Yes, the Arab world has issued its pro-forma condemnations.
Yes, the United Nations and the Christian churches with members in the Arab world have condemned Trump’s move.
Yes, his announcement further dimmed Palestinian aspirations and cemented the link between Trump and Israel’s right-wing government led by Prime Minister Benjamin Netanyahu.
But none of this is strikingly unique or truly game-altering. All this has, since Trump’s White House ascendancy and even longer, been part of the current Middle East reality. Much of it is merely part of the conflict’s unyielding cycle.
Hamas may fume, Turkey may threaten to sever diplomatic relations with Israel yet again, nations such as Malaysia may bluster that its military is prepared to fight on behalf of Palestinian claims.
But the bottom line is that despite Trump’s bewildering stabs at redirecting American policy, much of the Arab and Muslim world still depends greatly on the U.S. military shield. And despite their pro forma official statements of anger, key Arab states such as Saudi Arabia, Egypt and Jordan are today more aligned then ever with Israel, in large measure because they share intelligence with the Jewish state in their joint battle against Islamic terrorists who kill far more Muslims than they do Jews or Christians.
Lastly, these same Arab states have become more concerned with keeping Shiite Iran in check than they are with the woes of their fellow Sunni Palestinians.
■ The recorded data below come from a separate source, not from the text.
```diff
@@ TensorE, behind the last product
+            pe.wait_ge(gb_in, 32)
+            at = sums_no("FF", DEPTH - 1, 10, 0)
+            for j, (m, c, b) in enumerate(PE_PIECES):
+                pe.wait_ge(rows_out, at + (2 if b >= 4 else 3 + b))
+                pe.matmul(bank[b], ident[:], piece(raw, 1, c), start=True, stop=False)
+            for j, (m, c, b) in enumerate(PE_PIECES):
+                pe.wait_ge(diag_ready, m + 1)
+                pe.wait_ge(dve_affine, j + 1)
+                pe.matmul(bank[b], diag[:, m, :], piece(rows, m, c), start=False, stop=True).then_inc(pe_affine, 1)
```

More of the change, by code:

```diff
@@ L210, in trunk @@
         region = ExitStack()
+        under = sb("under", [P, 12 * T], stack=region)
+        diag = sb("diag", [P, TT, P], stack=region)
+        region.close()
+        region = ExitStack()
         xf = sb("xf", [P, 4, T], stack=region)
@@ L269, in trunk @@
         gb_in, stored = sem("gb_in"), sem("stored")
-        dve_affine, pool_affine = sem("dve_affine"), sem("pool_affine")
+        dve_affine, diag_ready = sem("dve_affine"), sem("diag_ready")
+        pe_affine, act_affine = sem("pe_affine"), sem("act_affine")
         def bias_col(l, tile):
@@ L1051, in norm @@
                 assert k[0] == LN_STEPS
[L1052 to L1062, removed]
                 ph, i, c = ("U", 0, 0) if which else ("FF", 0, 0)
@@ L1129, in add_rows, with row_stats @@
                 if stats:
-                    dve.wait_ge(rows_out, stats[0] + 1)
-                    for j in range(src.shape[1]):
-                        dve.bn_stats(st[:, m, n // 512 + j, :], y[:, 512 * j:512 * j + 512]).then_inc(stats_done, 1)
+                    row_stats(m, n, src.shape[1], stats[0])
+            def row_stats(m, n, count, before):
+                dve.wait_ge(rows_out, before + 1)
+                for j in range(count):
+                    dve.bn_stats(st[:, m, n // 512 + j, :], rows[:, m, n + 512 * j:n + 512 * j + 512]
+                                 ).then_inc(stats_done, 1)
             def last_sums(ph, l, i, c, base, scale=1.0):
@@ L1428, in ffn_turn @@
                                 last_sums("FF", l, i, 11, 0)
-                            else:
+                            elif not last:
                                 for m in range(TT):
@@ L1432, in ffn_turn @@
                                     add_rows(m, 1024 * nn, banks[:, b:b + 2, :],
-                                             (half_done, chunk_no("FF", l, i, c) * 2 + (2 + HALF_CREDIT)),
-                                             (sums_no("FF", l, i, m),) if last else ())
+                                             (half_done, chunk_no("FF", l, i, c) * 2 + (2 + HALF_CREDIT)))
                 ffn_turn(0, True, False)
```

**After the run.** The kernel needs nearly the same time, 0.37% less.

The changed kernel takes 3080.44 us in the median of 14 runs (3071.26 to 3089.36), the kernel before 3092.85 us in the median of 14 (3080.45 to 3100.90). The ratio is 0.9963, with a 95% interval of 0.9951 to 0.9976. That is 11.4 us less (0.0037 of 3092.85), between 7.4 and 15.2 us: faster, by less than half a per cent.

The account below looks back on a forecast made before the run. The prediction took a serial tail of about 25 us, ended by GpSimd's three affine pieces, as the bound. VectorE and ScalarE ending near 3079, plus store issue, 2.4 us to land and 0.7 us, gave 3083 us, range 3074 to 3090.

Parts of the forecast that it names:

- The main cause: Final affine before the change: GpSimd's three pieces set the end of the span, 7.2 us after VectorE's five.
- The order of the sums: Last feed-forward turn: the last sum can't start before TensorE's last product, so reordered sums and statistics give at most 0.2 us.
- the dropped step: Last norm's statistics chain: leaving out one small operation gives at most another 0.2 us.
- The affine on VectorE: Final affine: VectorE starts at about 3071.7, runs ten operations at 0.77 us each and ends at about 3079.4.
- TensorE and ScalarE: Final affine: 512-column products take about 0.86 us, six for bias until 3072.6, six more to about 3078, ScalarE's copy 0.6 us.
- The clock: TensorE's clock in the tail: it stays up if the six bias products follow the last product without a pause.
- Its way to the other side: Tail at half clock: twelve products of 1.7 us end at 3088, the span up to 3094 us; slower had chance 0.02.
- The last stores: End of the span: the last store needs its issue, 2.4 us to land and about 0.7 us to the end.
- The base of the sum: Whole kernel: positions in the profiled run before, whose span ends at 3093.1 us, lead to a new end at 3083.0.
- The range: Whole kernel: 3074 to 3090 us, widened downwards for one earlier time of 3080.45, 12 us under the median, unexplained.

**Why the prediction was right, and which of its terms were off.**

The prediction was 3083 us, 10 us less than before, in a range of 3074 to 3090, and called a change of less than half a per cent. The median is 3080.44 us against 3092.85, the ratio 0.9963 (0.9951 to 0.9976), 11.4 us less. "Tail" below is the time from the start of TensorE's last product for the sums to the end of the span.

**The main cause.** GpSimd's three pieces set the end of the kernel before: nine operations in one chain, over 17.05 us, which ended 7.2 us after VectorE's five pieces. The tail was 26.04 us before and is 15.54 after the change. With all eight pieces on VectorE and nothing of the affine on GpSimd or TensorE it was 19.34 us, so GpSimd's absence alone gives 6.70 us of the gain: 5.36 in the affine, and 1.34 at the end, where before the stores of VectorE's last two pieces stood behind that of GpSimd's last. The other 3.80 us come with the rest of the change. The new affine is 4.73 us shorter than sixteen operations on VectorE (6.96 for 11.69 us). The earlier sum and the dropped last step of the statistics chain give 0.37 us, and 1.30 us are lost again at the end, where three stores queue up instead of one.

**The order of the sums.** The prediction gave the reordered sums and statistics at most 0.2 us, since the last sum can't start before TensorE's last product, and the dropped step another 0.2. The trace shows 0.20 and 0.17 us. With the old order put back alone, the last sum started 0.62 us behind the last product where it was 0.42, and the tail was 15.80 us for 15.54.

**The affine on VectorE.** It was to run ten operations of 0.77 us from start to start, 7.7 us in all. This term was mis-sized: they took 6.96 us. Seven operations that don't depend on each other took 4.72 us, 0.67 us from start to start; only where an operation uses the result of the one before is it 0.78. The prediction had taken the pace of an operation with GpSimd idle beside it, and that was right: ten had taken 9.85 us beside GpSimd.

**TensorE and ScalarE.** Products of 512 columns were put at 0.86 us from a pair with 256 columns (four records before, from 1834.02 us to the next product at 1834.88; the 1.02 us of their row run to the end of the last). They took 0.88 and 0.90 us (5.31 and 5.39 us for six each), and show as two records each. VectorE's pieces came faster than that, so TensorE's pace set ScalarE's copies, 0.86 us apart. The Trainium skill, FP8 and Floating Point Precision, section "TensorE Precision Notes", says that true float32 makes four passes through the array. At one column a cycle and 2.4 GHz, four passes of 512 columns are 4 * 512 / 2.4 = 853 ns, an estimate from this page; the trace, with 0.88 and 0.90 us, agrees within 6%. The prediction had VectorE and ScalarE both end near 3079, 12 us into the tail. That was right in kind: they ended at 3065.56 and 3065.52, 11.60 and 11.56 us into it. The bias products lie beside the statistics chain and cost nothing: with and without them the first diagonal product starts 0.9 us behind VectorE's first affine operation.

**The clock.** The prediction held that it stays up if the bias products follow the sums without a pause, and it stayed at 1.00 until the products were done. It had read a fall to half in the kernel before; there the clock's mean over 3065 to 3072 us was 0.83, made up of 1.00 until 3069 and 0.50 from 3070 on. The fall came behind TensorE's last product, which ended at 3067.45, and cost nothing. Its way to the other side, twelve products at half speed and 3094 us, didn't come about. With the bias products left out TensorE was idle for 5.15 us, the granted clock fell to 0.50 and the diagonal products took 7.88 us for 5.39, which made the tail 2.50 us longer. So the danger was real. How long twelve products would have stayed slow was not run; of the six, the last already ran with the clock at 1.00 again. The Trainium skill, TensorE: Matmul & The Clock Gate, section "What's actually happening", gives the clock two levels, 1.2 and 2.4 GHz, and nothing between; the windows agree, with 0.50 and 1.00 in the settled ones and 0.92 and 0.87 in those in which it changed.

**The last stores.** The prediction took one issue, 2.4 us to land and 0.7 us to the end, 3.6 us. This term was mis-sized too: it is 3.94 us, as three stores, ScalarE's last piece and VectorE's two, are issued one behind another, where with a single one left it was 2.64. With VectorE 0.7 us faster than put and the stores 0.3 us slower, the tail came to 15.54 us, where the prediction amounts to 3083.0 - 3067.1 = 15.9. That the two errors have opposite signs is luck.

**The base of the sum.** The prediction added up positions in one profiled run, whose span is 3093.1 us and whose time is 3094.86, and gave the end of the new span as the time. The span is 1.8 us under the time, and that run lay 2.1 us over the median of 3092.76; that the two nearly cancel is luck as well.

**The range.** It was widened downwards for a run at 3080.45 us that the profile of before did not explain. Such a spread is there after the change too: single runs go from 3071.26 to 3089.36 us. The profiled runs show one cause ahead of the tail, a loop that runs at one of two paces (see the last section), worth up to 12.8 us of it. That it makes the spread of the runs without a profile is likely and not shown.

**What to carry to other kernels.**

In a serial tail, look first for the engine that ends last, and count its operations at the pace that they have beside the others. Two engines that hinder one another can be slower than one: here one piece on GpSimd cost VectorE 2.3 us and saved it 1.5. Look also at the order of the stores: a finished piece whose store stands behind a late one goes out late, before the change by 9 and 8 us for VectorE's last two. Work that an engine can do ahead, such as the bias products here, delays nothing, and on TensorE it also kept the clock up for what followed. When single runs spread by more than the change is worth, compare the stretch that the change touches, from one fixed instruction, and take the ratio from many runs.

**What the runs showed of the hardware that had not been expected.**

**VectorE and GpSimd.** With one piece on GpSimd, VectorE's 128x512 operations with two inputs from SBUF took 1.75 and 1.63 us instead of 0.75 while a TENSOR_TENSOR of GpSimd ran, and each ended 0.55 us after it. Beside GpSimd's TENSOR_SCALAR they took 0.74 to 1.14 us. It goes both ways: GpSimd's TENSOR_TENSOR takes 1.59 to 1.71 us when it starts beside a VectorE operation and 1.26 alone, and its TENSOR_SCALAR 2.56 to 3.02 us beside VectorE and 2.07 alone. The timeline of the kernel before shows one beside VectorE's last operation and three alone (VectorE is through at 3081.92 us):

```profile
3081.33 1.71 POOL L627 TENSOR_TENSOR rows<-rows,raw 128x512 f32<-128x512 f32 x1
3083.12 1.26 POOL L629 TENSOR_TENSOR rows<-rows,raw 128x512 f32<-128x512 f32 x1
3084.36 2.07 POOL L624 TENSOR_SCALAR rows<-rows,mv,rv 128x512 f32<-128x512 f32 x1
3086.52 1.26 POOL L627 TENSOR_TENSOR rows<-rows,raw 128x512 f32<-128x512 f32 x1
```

Do I think Trump acted primarily out of his desire to reward his political base; white, conservative evangelicals and some big-donor conservative American Jews? Yes, I do.
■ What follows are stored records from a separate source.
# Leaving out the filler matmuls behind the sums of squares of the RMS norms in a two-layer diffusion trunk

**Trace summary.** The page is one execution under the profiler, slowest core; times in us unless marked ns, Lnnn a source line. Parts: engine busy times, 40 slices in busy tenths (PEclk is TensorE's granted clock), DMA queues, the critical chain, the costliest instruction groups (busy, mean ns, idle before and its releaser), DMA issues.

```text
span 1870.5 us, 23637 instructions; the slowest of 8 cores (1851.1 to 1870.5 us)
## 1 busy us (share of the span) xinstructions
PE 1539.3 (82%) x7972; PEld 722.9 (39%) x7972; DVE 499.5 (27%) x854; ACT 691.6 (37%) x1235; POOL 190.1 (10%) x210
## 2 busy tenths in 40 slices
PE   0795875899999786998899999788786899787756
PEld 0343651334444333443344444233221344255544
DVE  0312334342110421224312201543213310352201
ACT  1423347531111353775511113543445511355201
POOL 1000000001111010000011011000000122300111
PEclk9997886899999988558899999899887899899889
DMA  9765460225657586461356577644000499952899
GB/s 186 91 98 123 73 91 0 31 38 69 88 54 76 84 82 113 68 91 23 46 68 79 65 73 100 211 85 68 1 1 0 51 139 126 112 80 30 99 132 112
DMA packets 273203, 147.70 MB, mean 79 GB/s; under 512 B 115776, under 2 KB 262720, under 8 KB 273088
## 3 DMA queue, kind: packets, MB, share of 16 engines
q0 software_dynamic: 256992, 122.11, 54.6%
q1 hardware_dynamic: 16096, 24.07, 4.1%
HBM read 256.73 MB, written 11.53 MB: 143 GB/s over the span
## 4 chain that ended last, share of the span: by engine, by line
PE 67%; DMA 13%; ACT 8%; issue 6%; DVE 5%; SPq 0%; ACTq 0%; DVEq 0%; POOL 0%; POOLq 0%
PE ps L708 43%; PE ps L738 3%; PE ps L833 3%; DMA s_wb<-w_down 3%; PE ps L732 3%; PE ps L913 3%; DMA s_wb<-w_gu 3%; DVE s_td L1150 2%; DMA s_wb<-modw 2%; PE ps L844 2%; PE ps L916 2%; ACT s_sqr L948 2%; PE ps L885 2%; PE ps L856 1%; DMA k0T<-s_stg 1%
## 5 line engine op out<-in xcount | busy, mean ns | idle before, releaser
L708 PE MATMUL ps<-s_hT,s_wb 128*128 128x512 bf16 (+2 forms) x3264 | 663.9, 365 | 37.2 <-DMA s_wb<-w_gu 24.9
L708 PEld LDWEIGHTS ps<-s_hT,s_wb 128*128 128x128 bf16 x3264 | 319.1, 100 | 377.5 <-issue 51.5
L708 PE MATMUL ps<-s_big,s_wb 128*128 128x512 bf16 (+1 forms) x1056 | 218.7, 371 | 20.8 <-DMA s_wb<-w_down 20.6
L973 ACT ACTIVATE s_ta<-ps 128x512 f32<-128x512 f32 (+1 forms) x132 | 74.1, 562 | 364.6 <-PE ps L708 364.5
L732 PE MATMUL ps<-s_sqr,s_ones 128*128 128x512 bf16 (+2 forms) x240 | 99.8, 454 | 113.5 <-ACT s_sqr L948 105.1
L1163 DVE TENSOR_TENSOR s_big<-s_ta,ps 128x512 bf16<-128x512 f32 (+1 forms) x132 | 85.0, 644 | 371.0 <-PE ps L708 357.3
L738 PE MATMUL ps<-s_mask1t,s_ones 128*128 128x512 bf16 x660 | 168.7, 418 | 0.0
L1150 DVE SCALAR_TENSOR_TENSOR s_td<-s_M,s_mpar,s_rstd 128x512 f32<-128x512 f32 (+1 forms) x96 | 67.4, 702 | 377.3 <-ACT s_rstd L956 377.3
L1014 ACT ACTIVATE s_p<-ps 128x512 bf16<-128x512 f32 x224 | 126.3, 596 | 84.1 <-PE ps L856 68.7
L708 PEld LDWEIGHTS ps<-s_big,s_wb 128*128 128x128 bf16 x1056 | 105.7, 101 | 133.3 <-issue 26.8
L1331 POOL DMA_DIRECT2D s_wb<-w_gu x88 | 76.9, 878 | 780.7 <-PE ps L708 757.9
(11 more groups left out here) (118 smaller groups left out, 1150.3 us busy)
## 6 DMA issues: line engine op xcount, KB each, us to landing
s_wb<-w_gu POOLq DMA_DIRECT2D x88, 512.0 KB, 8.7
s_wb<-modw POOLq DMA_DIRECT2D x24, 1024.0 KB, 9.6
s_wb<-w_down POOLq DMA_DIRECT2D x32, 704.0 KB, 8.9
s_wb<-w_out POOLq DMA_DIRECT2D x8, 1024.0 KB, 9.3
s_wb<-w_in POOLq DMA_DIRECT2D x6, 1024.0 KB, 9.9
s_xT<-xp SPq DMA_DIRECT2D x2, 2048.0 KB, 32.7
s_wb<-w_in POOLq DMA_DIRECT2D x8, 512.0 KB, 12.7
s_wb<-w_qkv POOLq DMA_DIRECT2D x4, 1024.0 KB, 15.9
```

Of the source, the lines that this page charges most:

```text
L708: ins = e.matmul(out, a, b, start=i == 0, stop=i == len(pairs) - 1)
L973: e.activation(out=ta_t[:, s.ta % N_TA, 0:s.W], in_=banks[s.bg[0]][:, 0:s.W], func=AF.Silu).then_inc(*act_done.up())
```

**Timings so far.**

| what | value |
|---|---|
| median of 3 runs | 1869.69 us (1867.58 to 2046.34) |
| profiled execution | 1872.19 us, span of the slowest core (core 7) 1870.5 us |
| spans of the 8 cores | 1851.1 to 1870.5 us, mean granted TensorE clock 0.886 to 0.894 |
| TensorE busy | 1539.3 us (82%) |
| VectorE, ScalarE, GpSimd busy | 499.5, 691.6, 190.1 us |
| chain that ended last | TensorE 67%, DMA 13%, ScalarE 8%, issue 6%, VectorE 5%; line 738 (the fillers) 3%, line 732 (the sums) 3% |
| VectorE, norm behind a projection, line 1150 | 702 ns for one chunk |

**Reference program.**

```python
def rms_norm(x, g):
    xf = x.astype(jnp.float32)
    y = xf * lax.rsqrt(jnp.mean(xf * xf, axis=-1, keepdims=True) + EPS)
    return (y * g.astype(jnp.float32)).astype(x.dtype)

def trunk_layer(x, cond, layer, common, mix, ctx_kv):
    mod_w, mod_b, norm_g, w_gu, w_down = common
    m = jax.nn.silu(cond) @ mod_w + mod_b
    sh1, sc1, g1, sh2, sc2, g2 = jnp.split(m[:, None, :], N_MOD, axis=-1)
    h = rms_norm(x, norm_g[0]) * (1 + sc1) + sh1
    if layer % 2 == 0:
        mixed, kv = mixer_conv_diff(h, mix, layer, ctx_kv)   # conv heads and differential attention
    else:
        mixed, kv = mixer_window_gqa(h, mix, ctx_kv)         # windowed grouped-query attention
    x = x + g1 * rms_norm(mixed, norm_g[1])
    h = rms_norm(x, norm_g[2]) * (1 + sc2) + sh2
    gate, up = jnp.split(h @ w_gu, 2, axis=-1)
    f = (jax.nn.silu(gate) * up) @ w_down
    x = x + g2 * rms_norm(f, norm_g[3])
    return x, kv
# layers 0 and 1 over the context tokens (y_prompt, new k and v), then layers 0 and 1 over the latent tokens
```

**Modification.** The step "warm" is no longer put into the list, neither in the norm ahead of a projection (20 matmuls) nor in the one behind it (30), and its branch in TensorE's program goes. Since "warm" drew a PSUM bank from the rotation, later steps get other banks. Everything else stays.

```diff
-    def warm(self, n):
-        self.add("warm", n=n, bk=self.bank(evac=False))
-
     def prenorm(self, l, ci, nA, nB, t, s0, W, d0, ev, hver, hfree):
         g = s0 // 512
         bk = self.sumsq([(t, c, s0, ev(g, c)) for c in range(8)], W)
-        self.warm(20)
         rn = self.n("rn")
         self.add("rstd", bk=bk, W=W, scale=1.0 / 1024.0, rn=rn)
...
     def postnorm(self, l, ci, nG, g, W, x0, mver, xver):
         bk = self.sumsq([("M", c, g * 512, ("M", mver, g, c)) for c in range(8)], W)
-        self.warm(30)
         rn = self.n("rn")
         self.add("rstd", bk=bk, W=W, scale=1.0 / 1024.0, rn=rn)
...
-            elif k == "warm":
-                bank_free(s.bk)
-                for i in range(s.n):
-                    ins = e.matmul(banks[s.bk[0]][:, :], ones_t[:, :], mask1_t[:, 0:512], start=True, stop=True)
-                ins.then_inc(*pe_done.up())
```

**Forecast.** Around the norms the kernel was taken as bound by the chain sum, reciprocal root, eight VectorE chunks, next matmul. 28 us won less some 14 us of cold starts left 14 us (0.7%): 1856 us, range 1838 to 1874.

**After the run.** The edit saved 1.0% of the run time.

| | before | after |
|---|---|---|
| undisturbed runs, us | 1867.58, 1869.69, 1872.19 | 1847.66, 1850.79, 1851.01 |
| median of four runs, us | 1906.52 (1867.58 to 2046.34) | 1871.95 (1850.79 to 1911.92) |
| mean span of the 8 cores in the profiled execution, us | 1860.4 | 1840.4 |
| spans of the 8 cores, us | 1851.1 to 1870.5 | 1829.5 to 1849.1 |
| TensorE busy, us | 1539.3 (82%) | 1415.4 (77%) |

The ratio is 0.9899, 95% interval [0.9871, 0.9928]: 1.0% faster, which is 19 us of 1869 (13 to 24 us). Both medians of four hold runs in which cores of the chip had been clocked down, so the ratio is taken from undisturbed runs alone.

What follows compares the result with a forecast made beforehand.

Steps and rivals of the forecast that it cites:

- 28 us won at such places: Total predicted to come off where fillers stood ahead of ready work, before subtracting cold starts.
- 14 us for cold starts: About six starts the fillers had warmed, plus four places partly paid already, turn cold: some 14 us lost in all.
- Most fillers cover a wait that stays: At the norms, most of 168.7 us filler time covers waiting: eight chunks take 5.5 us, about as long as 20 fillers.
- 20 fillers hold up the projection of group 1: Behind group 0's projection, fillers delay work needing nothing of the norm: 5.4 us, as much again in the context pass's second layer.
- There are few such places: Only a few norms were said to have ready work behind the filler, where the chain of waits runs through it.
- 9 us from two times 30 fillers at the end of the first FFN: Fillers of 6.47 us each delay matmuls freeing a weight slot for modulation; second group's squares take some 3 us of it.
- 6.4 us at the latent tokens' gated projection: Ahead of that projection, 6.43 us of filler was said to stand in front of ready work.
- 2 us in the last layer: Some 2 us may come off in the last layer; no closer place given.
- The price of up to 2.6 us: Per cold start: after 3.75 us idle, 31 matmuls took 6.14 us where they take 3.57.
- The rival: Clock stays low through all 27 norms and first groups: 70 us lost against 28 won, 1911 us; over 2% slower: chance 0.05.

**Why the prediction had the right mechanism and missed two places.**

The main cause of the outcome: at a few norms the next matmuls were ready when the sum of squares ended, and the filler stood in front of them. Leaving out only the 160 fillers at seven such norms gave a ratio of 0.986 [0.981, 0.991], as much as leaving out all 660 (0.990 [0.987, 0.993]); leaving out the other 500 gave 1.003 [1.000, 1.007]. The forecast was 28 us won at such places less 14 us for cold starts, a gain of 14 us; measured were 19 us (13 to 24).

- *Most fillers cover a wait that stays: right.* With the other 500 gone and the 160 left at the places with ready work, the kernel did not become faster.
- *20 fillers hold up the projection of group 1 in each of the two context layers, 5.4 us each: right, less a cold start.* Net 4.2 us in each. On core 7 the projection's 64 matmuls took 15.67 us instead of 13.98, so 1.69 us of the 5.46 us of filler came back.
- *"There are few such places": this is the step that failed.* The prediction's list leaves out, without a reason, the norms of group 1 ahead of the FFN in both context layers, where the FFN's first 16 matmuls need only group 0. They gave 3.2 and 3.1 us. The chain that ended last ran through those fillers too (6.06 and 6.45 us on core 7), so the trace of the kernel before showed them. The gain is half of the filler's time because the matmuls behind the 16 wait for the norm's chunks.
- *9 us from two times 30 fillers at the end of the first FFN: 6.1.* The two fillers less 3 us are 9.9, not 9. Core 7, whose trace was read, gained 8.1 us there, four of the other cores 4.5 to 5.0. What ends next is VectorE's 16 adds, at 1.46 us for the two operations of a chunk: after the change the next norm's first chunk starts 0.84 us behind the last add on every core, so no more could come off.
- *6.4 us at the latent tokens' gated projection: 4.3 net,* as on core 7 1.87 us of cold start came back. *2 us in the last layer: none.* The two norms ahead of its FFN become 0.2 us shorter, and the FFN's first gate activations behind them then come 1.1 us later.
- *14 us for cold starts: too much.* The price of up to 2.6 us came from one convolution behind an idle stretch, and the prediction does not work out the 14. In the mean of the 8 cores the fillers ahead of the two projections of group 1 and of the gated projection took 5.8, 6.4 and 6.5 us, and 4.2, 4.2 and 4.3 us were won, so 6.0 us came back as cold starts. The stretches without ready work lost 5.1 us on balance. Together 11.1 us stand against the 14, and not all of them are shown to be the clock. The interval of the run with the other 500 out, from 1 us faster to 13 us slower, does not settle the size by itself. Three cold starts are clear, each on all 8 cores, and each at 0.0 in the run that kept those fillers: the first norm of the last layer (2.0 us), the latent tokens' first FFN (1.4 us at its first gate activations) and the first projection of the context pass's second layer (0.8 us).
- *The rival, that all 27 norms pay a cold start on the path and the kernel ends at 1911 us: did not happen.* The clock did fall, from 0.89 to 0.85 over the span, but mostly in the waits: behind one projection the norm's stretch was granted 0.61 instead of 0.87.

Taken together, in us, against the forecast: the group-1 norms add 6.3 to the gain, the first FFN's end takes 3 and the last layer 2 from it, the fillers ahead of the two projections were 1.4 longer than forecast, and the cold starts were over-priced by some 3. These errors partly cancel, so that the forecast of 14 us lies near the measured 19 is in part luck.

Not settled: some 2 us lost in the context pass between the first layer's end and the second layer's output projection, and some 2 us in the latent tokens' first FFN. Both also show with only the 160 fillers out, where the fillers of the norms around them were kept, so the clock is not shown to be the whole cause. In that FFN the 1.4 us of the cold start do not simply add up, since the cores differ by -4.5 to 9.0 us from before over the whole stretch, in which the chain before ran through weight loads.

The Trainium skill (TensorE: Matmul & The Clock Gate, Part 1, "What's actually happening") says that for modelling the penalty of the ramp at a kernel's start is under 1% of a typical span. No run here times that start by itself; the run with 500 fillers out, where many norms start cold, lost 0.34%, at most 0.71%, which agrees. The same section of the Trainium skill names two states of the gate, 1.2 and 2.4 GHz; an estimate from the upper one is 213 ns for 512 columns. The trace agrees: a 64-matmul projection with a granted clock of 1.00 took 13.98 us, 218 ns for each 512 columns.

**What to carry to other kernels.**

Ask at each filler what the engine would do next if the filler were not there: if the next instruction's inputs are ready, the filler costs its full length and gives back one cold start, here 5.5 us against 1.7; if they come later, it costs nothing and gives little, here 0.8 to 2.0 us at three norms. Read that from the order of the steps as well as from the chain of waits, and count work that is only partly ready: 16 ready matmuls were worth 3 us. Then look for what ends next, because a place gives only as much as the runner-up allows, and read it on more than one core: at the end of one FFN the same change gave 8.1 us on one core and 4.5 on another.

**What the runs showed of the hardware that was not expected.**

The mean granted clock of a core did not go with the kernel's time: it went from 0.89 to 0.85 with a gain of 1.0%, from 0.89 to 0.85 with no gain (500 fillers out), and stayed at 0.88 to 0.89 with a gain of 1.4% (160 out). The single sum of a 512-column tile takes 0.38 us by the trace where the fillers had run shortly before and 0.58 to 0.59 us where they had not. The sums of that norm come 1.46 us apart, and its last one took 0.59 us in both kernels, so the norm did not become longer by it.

Do I think he should have acted more diplomatically and provided Palestinians with some hope that some day, some part of predominantly Arab East Jerusalem might still become the capital of their wished-for independent nation. Yes, I do, but diplomacy isn't exactly his strong suit.
Do I think that the entire sequence of events was one more Trump White House ploy to shift focus away from the Russia campaign collusion investigation? Yes, I think that's certainly possible. But who can say for sure.
In the meantime, let me again suggest that the wealth of journalistic analysis and opinion pieces we’re seeing are your best hope for connecting the dots. Read those you think are the most informed and read those you think are off the wall.
The deeper story likely falls somewhere in between.